## TASK TO CARRY OUT
Return exactly the span of lines in the following data that opens with the line containing "- The weight" and closes with the line containing "swaps the order". Include nothing else.

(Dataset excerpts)

'''

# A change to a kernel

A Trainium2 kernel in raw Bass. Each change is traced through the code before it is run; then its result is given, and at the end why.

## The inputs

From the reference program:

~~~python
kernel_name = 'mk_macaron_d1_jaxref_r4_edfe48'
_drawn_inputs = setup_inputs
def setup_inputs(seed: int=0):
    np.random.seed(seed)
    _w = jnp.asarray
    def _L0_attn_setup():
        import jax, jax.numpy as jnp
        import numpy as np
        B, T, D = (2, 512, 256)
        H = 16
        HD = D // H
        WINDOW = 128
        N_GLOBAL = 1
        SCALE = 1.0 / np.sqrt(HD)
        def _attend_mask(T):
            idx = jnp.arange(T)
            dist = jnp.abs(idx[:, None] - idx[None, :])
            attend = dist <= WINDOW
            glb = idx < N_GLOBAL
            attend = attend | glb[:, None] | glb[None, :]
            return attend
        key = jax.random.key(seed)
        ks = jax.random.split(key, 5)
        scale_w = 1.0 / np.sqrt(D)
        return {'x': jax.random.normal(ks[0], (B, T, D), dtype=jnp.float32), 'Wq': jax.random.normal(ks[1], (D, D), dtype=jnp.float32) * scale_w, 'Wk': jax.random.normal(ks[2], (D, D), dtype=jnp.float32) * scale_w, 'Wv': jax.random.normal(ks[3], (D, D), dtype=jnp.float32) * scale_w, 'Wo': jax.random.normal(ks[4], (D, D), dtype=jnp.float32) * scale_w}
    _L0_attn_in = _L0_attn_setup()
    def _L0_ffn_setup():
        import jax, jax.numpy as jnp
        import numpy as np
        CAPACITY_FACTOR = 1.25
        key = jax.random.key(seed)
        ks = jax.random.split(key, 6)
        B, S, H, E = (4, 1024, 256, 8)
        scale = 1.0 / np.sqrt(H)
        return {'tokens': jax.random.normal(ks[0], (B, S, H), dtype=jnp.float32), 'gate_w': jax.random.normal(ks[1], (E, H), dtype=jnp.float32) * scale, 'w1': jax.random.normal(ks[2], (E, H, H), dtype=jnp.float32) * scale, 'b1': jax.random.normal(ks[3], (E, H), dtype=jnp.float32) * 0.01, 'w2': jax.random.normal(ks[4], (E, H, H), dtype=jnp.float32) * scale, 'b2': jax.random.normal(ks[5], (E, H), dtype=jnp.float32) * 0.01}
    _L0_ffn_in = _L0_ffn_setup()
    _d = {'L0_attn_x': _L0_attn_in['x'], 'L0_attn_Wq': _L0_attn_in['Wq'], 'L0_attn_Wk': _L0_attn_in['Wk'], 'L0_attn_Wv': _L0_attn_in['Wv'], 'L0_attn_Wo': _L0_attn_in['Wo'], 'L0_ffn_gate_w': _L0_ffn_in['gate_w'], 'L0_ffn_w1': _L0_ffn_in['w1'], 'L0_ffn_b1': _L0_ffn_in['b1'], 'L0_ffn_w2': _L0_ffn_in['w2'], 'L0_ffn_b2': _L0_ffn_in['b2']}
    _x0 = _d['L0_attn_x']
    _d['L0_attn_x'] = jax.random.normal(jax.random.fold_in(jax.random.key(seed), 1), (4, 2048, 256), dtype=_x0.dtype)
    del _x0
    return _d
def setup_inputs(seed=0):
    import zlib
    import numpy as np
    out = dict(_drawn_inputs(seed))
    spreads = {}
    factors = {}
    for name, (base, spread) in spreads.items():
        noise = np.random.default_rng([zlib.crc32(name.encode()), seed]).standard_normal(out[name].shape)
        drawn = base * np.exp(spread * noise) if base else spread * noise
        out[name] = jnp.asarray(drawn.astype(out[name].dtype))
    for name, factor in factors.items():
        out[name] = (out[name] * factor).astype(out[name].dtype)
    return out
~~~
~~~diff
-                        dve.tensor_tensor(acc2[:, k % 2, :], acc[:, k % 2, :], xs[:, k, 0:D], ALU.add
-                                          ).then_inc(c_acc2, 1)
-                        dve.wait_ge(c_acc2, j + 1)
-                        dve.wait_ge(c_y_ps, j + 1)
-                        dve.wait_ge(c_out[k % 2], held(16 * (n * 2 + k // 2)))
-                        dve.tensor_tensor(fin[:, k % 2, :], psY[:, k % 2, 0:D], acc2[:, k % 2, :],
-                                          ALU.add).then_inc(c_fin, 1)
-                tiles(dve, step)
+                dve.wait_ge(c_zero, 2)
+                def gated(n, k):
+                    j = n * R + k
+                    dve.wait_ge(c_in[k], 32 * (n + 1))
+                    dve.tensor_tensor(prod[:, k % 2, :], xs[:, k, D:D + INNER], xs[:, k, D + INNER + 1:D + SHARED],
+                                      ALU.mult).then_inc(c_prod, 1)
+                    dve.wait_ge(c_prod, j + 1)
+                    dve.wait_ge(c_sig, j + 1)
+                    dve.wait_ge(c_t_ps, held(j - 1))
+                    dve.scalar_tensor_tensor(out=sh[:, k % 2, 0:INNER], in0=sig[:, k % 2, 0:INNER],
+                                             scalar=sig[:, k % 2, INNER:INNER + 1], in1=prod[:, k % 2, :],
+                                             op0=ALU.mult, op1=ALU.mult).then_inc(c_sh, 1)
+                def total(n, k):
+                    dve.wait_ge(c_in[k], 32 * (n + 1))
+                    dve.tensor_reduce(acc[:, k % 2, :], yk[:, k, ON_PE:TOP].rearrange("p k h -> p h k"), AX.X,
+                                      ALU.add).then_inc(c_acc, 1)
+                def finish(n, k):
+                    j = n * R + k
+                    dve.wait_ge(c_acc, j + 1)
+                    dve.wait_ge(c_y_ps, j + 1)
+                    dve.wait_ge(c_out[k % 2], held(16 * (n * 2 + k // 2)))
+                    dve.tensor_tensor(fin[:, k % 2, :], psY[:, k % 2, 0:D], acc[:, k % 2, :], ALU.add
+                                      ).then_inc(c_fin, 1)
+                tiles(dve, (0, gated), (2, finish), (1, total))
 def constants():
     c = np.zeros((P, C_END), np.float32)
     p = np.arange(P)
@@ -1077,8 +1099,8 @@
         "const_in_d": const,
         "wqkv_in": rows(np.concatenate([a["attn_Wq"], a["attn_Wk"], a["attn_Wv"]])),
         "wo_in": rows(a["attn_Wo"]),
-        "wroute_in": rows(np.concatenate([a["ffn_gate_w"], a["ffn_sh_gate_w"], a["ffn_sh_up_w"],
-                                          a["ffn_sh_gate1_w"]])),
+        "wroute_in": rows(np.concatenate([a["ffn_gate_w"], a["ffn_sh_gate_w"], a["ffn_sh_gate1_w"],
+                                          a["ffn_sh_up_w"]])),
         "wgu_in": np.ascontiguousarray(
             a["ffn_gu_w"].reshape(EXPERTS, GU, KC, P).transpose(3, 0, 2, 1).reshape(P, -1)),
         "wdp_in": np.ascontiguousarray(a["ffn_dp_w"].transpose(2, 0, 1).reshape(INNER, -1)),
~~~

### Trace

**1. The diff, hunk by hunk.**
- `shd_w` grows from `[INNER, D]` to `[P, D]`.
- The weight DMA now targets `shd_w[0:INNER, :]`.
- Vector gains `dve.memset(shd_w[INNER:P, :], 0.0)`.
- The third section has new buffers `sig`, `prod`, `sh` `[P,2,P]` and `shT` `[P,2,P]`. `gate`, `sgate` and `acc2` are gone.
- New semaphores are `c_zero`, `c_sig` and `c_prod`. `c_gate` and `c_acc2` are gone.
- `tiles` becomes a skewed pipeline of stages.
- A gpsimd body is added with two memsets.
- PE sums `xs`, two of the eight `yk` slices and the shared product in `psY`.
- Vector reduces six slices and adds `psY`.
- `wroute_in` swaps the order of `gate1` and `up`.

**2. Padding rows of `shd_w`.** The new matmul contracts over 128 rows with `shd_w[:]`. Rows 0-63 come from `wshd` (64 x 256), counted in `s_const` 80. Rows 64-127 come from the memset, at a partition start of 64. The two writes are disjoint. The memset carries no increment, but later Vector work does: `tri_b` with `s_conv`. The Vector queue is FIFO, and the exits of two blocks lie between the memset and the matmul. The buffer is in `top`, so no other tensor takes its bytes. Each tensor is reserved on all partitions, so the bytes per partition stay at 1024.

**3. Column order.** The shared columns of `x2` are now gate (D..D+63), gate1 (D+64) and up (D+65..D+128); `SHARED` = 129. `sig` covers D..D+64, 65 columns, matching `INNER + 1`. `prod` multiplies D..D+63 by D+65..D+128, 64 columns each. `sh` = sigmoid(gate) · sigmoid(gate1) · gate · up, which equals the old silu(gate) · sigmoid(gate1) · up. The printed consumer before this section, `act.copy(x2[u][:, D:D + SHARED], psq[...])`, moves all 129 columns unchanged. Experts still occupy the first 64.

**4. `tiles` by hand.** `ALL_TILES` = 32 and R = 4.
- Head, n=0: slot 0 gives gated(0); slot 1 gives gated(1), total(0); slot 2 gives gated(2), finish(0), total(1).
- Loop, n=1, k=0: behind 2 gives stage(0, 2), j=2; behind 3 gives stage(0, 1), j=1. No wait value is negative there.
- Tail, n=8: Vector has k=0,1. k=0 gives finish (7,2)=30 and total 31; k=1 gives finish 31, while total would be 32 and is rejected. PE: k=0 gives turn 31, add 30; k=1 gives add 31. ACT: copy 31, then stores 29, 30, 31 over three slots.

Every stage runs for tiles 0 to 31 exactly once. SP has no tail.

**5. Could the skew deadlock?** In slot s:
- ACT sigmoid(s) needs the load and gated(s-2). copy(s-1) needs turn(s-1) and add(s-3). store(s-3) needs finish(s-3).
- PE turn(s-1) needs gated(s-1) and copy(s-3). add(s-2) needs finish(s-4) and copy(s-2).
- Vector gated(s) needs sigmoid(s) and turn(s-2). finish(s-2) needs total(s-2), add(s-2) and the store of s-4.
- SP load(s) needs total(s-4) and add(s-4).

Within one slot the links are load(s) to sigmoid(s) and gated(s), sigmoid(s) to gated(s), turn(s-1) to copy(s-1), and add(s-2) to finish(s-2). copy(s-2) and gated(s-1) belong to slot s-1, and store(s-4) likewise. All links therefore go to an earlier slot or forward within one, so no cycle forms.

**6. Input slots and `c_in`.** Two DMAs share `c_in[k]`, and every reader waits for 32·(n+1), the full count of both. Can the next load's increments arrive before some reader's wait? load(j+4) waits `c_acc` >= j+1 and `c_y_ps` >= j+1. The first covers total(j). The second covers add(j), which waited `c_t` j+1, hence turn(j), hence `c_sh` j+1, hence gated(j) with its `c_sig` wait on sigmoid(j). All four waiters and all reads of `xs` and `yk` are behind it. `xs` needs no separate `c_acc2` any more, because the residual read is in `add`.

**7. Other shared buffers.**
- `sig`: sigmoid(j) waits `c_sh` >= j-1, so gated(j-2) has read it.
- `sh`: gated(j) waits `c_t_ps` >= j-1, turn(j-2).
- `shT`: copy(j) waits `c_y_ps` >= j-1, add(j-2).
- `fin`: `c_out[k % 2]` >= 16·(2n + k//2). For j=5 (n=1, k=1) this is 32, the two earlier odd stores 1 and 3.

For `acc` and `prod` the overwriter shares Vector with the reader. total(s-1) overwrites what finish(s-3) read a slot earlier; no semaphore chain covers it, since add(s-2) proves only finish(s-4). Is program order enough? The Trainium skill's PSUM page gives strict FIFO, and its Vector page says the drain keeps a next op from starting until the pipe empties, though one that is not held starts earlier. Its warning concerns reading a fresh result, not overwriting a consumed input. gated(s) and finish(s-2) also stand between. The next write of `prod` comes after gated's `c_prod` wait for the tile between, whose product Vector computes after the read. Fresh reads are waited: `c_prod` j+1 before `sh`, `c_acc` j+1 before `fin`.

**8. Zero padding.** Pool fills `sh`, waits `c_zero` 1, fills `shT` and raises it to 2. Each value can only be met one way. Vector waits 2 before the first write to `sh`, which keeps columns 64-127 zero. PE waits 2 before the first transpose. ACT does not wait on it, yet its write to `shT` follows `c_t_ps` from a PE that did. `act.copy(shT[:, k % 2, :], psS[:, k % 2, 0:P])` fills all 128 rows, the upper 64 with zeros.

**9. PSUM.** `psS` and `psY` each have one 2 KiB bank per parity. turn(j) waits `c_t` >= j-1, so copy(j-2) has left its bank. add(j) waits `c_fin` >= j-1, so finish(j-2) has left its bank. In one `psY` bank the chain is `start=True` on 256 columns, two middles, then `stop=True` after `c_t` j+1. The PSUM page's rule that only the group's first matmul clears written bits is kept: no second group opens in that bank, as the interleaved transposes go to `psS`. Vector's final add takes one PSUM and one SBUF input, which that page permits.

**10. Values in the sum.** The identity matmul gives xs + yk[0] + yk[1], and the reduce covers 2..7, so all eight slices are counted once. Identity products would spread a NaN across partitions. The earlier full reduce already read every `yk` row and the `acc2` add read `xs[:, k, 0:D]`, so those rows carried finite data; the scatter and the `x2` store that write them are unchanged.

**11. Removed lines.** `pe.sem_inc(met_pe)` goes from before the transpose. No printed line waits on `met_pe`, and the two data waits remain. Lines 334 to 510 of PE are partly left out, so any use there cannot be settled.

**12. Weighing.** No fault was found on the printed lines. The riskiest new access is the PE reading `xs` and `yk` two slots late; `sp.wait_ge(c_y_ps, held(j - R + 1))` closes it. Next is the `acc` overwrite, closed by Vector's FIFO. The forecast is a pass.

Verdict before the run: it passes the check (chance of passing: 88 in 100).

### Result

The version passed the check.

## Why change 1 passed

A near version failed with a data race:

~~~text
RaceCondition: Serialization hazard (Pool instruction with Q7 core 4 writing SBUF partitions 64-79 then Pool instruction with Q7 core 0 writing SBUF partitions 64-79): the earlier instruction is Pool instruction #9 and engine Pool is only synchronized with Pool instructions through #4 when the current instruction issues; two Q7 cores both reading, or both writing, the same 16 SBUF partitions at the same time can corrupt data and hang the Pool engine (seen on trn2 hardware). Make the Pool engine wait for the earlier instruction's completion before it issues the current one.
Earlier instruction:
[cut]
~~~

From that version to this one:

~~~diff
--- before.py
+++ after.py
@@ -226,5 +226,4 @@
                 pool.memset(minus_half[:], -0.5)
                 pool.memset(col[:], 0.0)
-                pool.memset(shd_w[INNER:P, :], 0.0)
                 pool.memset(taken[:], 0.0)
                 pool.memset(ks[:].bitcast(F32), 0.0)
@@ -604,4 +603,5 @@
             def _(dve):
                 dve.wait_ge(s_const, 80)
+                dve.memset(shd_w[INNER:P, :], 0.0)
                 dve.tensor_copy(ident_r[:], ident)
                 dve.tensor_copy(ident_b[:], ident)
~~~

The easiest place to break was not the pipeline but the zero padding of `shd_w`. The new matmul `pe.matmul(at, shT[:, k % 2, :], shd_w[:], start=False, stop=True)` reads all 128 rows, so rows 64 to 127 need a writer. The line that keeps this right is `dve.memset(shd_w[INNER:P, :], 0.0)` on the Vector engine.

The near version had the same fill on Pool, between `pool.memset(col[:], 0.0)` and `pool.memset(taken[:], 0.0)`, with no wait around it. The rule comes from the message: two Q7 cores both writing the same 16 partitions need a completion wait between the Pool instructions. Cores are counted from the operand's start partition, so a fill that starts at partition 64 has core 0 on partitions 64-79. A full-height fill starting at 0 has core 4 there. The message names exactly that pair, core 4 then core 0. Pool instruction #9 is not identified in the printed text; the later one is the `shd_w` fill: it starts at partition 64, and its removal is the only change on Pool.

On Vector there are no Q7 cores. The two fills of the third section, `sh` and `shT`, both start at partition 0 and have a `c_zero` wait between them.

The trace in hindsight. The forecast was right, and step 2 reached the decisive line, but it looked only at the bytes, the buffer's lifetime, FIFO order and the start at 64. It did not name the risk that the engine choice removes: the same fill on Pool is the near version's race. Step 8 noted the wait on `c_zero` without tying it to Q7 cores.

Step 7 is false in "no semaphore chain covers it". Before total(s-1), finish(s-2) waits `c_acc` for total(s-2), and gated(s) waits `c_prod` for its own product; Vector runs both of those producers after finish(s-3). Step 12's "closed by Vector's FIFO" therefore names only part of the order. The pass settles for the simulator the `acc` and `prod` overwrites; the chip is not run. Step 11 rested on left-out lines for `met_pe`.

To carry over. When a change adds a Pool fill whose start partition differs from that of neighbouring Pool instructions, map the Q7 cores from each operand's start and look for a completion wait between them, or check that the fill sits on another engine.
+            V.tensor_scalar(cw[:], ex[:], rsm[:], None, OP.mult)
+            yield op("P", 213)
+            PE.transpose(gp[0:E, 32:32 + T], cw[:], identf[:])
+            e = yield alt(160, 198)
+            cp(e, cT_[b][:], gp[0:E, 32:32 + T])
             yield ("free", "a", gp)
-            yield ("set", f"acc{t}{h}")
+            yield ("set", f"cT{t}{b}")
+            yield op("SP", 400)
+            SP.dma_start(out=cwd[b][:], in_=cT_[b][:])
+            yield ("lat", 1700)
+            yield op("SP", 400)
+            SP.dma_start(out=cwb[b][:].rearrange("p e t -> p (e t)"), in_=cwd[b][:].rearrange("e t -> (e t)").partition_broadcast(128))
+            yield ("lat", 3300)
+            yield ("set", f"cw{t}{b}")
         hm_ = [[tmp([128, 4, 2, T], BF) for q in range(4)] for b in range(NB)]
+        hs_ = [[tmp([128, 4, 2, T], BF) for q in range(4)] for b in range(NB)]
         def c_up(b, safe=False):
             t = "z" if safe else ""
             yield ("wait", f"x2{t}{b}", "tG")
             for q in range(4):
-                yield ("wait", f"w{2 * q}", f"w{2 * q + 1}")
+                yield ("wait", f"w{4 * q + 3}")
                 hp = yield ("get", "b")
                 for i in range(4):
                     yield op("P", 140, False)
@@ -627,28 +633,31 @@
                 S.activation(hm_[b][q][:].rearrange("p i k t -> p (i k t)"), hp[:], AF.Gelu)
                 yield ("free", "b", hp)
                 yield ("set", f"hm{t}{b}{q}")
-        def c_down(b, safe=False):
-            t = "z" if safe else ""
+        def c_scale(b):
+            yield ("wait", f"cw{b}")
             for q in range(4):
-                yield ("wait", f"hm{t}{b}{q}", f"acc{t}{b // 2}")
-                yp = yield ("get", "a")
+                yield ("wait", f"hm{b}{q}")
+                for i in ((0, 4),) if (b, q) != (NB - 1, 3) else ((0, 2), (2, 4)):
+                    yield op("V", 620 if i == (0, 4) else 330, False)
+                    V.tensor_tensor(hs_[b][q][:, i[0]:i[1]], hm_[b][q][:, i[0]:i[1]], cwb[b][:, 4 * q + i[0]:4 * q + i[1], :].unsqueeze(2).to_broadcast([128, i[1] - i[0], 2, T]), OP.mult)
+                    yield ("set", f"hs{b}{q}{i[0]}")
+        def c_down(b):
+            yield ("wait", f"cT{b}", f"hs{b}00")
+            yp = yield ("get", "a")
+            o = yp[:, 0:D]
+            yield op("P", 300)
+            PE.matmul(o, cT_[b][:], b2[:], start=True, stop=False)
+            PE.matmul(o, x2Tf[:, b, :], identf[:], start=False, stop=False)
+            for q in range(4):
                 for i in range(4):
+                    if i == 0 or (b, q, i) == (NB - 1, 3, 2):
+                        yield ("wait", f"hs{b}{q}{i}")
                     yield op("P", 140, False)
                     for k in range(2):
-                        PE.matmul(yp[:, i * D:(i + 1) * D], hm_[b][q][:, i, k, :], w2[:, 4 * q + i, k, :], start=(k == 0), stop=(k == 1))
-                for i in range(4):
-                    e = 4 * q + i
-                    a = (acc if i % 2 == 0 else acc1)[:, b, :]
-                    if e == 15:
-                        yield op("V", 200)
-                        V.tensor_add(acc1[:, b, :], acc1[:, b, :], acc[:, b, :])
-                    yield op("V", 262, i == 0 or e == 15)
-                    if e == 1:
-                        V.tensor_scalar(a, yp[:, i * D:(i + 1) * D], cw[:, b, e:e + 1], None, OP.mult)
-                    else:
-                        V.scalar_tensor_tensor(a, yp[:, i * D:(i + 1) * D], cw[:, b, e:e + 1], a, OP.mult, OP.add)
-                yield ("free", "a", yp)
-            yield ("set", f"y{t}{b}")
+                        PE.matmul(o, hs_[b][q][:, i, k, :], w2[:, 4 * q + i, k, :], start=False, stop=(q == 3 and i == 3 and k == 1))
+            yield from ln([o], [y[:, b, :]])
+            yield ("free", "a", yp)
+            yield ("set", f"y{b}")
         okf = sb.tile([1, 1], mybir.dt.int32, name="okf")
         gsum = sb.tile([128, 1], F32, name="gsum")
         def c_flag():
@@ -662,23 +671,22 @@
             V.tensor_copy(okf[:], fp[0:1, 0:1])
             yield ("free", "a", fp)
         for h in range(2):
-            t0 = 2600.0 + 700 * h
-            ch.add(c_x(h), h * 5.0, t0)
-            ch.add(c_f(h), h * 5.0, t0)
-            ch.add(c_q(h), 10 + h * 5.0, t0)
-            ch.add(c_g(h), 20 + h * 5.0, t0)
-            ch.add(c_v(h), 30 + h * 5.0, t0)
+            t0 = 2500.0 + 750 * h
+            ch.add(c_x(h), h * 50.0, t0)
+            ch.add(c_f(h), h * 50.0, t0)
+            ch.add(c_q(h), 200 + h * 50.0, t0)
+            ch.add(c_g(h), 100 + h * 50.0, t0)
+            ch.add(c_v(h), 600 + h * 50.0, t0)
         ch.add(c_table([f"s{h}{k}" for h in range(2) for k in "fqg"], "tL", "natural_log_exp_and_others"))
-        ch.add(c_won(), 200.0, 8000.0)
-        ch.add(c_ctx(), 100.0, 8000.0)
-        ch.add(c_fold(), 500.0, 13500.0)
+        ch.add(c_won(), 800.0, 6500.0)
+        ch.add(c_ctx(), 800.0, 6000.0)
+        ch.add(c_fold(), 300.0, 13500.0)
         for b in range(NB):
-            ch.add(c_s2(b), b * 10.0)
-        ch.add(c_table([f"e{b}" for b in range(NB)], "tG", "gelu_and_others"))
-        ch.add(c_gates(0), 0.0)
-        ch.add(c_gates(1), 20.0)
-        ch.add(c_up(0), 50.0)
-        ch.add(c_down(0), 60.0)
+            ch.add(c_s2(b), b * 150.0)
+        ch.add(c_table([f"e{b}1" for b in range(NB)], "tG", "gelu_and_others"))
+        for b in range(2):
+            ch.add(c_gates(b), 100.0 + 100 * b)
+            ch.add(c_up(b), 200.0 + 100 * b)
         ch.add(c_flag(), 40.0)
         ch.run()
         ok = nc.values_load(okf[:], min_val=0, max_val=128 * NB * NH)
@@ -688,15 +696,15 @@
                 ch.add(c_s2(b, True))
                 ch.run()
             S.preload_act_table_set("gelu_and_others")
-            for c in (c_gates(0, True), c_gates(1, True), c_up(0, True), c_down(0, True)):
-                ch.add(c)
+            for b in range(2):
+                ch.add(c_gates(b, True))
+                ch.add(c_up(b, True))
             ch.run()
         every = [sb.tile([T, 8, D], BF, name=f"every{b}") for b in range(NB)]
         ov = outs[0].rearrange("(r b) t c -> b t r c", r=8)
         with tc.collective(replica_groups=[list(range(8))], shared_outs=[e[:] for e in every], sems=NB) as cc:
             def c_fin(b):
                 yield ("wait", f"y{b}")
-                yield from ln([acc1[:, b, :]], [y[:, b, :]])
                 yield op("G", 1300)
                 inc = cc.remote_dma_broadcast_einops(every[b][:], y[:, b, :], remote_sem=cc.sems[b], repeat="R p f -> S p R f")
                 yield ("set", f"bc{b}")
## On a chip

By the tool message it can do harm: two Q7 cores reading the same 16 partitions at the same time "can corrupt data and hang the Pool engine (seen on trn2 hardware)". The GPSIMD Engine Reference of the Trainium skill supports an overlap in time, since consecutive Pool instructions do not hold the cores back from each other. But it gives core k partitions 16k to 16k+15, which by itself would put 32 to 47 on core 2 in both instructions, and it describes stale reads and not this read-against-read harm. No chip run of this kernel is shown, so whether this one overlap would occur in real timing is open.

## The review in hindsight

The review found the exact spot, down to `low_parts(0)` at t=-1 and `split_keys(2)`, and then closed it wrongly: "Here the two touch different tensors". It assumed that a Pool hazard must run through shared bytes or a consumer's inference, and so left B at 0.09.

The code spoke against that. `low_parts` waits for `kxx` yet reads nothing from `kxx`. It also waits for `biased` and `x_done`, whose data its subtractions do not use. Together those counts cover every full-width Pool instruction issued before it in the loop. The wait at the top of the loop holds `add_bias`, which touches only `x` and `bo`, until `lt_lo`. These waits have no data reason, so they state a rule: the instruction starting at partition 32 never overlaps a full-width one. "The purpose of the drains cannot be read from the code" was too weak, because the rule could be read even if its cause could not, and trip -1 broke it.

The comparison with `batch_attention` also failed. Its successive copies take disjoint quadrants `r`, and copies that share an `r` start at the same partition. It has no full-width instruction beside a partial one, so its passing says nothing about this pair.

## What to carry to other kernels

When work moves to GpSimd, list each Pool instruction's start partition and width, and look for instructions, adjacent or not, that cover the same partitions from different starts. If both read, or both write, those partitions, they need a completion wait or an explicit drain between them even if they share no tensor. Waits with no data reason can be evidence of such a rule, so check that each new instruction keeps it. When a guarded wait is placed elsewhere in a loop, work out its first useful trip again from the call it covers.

'''

## OUTPUT BELOW
- The weight DMA now targets `shd_w[0:INNER, :]`.
- Vector gains `dve.memset(shd_w[INNER:P, :], 0.0)`.
- The third section has new buffers `sig`, `prod`, `sh` `[P,2,P]` and `shT` `[P,2,P]`. `gate`, `sgate` and `acc2` are gone.
- New semaphores are `c_zero`, `c_sig` and `c_prod`. `c_gate` and `c_acc2` are gone.
- `tiles` becomes a skewed pipeline of stages.
- A gpsimd body is added with two memsets.
- PE sums `xs`, two of the eight `yk` slices and the shared product in `psY`.
- Vector reduces six slices and adds `psY`.
- `wroute_in` swaps the order of `gate1` and `up`.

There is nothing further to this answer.